Computer Specs for Medical Transcription Work;- Doing medical transcription requires a lot of brain power but not a lot of computing power. There’s no real need for a high-end CPU, super video card, or storage units (unless you want them for another purpose), and the money you save can be put into buying a better (or extra) monitor or comfortable chair.
The specs suggested here are guidelines provided to help you get the performance you need without paying for things you don’t.
Before you go computer shopping, arm yourself with some terms so that salespeople don’t confuse you with geek talkers. Here are the terms you should know:
CPU: A central processing unit (processor) is an electronic chip that acts as the brain of a computer.
Random Access Memory: RAM is the computer equivalent of human working memory, where things are briefly stored and constantly exchanged.
Motherboard: A flat circuit board (usually a weird green) inside the computer that everything else is connected to, including the CPU and RAM. It’s like the Interstate Highway System for your computer. Motherboards have slots for connecting small circuit boards, such as a graphics card.
Card: A small circuit board that you can attach to the motherboard to add an extra feature, such as improved sound or graphics.
Port: A slot into which you can plug in something, such as a monitor, keyboard, network cable, or copy foot pedal.

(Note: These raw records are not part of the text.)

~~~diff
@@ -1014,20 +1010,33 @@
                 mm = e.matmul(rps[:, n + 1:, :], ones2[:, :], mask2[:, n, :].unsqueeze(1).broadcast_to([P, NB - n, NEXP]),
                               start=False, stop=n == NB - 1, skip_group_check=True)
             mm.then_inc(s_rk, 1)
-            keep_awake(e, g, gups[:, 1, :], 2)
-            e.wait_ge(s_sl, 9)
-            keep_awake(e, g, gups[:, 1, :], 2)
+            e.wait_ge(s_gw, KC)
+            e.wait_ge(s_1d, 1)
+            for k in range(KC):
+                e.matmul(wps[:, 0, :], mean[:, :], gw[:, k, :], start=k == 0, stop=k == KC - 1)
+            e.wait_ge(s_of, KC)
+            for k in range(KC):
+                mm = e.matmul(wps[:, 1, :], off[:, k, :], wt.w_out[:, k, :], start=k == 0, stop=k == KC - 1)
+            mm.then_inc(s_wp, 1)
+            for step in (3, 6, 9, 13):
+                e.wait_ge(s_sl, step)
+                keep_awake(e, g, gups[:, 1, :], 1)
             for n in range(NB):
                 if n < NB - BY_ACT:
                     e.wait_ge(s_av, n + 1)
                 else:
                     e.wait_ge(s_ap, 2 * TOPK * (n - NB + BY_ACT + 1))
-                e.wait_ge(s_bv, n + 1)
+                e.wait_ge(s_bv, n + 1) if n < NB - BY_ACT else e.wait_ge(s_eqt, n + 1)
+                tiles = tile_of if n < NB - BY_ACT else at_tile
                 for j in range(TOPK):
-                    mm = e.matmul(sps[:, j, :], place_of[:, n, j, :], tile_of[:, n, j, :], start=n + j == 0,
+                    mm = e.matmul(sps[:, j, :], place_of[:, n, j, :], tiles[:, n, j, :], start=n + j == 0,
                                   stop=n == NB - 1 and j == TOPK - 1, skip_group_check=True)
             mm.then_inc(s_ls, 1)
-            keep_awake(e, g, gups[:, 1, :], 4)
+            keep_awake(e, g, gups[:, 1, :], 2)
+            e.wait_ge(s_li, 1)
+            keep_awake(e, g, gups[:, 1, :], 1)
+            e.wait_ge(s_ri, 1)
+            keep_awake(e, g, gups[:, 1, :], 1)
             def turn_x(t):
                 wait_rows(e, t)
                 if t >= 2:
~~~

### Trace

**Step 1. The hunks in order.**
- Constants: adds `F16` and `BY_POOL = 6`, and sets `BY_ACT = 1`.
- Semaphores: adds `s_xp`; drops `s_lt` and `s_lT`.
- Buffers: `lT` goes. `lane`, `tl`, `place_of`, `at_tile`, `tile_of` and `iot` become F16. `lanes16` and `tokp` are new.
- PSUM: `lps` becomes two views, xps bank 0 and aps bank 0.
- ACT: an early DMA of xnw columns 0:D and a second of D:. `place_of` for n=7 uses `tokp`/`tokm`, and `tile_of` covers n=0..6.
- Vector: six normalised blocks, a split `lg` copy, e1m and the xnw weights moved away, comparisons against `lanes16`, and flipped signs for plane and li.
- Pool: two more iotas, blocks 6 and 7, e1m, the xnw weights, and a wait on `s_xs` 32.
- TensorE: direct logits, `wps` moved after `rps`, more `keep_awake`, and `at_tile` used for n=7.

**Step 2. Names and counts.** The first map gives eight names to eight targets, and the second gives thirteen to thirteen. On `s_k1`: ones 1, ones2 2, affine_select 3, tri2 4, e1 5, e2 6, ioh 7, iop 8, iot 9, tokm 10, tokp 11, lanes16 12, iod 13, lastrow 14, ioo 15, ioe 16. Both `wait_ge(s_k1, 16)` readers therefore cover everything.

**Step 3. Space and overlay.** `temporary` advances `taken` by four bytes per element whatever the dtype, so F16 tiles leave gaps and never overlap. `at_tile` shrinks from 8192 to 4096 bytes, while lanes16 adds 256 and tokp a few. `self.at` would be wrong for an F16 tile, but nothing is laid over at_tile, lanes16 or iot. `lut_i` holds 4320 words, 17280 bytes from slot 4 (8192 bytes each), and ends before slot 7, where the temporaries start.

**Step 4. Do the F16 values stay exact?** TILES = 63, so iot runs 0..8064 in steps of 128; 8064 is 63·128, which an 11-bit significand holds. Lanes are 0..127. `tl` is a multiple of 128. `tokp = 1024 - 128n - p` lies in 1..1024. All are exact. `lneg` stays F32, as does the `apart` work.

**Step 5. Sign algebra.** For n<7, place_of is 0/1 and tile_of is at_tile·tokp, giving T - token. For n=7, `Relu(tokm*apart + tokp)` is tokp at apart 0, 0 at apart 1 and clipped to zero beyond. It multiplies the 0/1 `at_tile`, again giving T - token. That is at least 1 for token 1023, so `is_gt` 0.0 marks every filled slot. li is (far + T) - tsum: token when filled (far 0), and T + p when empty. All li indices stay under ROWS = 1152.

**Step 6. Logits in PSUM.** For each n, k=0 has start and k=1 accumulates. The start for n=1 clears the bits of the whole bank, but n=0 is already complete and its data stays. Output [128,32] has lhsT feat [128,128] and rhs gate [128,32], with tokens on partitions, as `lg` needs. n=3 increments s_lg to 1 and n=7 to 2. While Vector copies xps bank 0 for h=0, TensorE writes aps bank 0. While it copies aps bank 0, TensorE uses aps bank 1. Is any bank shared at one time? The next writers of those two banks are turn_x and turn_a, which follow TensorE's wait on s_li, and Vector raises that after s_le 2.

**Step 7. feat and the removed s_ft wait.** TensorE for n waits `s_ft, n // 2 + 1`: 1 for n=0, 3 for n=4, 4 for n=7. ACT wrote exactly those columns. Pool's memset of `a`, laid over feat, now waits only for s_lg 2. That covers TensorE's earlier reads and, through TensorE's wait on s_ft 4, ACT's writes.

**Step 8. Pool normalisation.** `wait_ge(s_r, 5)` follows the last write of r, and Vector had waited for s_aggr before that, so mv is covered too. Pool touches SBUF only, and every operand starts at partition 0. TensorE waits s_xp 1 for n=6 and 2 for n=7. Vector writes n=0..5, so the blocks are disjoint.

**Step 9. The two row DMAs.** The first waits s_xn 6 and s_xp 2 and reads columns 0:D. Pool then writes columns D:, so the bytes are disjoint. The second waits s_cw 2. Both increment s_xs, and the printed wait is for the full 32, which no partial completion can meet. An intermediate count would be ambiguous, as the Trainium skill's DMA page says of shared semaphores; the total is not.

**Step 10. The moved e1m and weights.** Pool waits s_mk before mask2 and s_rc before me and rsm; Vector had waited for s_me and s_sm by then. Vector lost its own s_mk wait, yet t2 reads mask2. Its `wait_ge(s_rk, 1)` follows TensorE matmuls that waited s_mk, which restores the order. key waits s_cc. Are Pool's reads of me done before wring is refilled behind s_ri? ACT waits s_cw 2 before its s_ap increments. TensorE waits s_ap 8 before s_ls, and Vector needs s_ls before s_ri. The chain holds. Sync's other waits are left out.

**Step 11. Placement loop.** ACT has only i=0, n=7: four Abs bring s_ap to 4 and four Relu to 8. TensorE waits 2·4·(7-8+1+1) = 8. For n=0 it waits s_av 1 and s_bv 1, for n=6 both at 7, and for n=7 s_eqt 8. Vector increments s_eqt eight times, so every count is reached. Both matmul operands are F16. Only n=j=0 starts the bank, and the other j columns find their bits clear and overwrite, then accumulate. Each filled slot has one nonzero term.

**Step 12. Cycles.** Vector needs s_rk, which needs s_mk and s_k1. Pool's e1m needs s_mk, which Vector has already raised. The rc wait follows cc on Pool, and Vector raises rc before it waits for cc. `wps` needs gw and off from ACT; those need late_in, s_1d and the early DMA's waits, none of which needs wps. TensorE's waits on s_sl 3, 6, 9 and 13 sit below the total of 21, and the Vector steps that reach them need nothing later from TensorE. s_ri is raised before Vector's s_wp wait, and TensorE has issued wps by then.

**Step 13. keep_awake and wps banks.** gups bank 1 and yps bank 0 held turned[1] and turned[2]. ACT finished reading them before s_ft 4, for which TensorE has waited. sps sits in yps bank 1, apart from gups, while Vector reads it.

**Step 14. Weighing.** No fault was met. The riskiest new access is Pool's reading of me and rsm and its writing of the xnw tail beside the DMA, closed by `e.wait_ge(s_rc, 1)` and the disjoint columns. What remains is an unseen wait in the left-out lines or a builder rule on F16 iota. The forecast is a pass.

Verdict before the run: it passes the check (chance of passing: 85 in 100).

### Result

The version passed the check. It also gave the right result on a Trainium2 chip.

There are different types of ports for connecting different devices.
Hard Disk: The primary storage device where all your files and data that you need to keep for longer than a few seconds are stored.
Bluetooth: A wireless technology for exchanging data over very short distances, such as between a keyboard and a computer. It can also be used to synchronize information between devices, such as between a mobile phone and a computer. It’s not the only short-range wireless technology, but it’s increasingly common.
There’s a lot of jargon for where this came from, but don’t sweat the extra alphabet soup. Defining everything will require a very boring full dictionary, most of which is not very important for the average computer user. If you come across a troubling term that you are concerned about, Google and your nearest computer salesperson are willing to define it for you.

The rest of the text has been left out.